─── Data shown ───

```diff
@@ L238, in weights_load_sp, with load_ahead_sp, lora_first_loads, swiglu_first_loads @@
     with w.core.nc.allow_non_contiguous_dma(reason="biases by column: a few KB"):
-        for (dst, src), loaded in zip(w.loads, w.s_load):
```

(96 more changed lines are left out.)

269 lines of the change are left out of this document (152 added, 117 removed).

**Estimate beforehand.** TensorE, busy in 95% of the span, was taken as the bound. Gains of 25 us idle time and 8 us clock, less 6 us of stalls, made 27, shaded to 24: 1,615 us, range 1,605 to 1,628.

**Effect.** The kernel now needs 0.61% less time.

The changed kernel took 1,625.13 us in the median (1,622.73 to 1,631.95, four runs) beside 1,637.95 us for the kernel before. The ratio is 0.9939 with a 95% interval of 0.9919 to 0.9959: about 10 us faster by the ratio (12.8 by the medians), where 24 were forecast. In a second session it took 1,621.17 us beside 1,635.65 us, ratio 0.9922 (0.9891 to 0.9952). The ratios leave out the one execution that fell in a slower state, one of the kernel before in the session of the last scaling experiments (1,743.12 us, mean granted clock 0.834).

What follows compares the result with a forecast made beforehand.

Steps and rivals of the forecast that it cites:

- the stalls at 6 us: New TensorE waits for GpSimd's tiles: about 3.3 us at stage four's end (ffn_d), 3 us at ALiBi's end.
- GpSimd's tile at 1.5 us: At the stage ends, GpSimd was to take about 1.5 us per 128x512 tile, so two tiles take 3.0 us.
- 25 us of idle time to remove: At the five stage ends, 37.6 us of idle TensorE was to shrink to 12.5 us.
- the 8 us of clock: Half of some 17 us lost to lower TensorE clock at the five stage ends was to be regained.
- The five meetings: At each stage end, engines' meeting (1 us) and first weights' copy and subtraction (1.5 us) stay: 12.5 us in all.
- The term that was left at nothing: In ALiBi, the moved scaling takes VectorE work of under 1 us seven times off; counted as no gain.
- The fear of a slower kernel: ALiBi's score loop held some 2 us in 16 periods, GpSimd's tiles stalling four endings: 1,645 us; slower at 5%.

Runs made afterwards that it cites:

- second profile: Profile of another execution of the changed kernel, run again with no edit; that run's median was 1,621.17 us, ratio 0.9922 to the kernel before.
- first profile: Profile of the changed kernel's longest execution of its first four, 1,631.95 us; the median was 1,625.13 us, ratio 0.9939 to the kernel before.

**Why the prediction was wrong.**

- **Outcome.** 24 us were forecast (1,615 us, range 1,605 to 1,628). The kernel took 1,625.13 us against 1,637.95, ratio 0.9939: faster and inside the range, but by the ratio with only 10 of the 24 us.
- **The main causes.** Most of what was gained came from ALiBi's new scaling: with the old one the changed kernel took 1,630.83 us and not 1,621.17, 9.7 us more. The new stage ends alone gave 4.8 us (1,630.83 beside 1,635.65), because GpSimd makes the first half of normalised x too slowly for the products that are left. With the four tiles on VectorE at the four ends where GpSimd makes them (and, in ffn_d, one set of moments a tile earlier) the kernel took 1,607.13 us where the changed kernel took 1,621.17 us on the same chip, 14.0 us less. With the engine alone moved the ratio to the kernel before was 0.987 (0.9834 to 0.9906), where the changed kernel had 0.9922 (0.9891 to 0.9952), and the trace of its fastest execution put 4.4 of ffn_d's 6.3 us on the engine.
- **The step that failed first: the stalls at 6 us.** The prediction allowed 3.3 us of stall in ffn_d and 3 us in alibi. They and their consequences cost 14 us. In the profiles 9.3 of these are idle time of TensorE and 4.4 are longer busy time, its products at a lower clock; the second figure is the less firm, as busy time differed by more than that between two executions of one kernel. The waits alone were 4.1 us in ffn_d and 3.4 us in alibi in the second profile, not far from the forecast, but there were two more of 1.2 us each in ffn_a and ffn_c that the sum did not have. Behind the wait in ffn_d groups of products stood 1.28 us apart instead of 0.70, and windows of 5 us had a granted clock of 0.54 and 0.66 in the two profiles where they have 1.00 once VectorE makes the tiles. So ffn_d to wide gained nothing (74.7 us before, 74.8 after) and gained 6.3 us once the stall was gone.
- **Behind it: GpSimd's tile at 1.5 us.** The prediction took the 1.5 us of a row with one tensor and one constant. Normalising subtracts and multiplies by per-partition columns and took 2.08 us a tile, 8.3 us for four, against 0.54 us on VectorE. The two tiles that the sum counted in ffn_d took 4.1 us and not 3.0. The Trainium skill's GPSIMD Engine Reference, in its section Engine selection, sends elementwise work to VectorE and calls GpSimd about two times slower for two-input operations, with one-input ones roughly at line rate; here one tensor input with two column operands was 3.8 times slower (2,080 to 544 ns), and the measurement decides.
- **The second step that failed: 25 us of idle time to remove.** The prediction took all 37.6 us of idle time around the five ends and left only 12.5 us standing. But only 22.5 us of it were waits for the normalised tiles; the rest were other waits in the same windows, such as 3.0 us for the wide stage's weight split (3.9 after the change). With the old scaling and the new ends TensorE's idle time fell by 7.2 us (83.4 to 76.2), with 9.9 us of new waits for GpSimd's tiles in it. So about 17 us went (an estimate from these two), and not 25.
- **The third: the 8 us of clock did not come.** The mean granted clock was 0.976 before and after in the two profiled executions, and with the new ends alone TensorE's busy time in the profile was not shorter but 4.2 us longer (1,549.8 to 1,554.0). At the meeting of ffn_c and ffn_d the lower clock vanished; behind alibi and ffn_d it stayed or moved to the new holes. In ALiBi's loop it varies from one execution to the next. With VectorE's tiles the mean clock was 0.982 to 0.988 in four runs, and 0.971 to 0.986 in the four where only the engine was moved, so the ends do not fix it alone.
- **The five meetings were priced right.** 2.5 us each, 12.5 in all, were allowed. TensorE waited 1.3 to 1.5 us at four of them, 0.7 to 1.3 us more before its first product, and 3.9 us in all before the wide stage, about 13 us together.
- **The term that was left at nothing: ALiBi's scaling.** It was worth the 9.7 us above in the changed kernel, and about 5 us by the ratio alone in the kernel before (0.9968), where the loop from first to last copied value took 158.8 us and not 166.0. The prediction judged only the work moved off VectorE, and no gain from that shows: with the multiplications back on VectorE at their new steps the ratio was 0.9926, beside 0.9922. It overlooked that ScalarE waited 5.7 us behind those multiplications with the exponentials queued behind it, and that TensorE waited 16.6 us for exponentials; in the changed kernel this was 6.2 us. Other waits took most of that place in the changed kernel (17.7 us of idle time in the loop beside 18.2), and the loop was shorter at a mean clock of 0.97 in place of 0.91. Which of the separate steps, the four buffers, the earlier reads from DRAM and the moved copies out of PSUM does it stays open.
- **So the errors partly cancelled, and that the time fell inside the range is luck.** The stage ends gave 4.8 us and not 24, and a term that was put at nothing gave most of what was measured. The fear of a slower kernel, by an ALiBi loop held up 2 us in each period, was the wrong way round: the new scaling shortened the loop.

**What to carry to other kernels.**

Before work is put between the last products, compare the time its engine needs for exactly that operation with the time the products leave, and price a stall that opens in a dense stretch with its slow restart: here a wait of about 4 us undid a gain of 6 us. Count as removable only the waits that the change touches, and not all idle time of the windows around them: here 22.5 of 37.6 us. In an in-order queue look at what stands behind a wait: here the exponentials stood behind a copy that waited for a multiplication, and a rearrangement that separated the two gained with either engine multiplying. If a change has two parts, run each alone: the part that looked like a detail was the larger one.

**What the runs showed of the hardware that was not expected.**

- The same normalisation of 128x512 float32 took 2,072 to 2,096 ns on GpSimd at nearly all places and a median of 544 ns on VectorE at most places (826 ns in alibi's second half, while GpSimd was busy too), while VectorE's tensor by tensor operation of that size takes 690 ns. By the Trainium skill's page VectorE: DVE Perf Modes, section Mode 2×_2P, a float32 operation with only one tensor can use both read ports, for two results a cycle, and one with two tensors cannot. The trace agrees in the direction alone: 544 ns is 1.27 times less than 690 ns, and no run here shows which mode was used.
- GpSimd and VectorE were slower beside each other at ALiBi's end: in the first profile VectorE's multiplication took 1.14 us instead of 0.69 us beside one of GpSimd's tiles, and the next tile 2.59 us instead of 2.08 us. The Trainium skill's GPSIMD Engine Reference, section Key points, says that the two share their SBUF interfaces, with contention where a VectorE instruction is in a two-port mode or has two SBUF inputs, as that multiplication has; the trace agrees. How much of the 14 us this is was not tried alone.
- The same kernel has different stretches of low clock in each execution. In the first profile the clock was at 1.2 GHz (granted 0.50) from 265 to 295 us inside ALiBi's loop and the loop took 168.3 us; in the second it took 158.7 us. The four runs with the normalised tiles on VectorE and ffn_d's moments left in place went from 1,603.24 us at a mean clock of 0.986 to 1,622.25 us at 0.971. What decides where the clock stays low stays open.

───

Work order: Your task for the entries above: copy exactly the span starting with the line with "Runs made afterwards" and going on through the line with "- **The main", both lines included, and nothing else.

Task solution:
Runs made afterwards that it cites:

- second profile: Profile of another execution of the changed kernel, run again with no edit; that run's median was 1,621.17 us, ratio 0.9922 to the kernel before.
- first profile: Profile of the changed kernel's longest execution of its first four, 1,631.95 us; the median was 1,625.13 us, ratio 0.9939 to the kernel before.

**Why the prediction was wrong.**

- **Outcome.** 24 us were forecast (1,615 us, range 1,605 to 1,628). The kernel took 1,625.13 us against 1,637.95, ratio 0.9939: faster and inside the range, but by the ratio with only 10 of the 24 us.
- **The main causes.** Most of what was gained came from ALiBi's new scaling: with the old one the changed kernel took 1,630.83 us and not 1,621.17, 9.7 us more. The new stage ends alone gave 4.8 us (1,630.83 beside 1,635.65), because GpSimd makes the first half of normalised x too slowly for the products that are left. With the four tiles on VectorE at the four ends where GpSimd makes them (and, in ffn_d, one set of moments a tile earlier) the kernel took 1,607.13 us where the changed kernel took 1,621.17 us on the same chip, 14.0 us less. With the engine alone moved the ratio to the kernel before was 0.987 (0.9834 to 0.9906), where the changed kernel had 0.9922 (0.9891 to 0.9952), and the trace of its fastest execution put 4.4 of ffn_d's 6.3 us on the engine.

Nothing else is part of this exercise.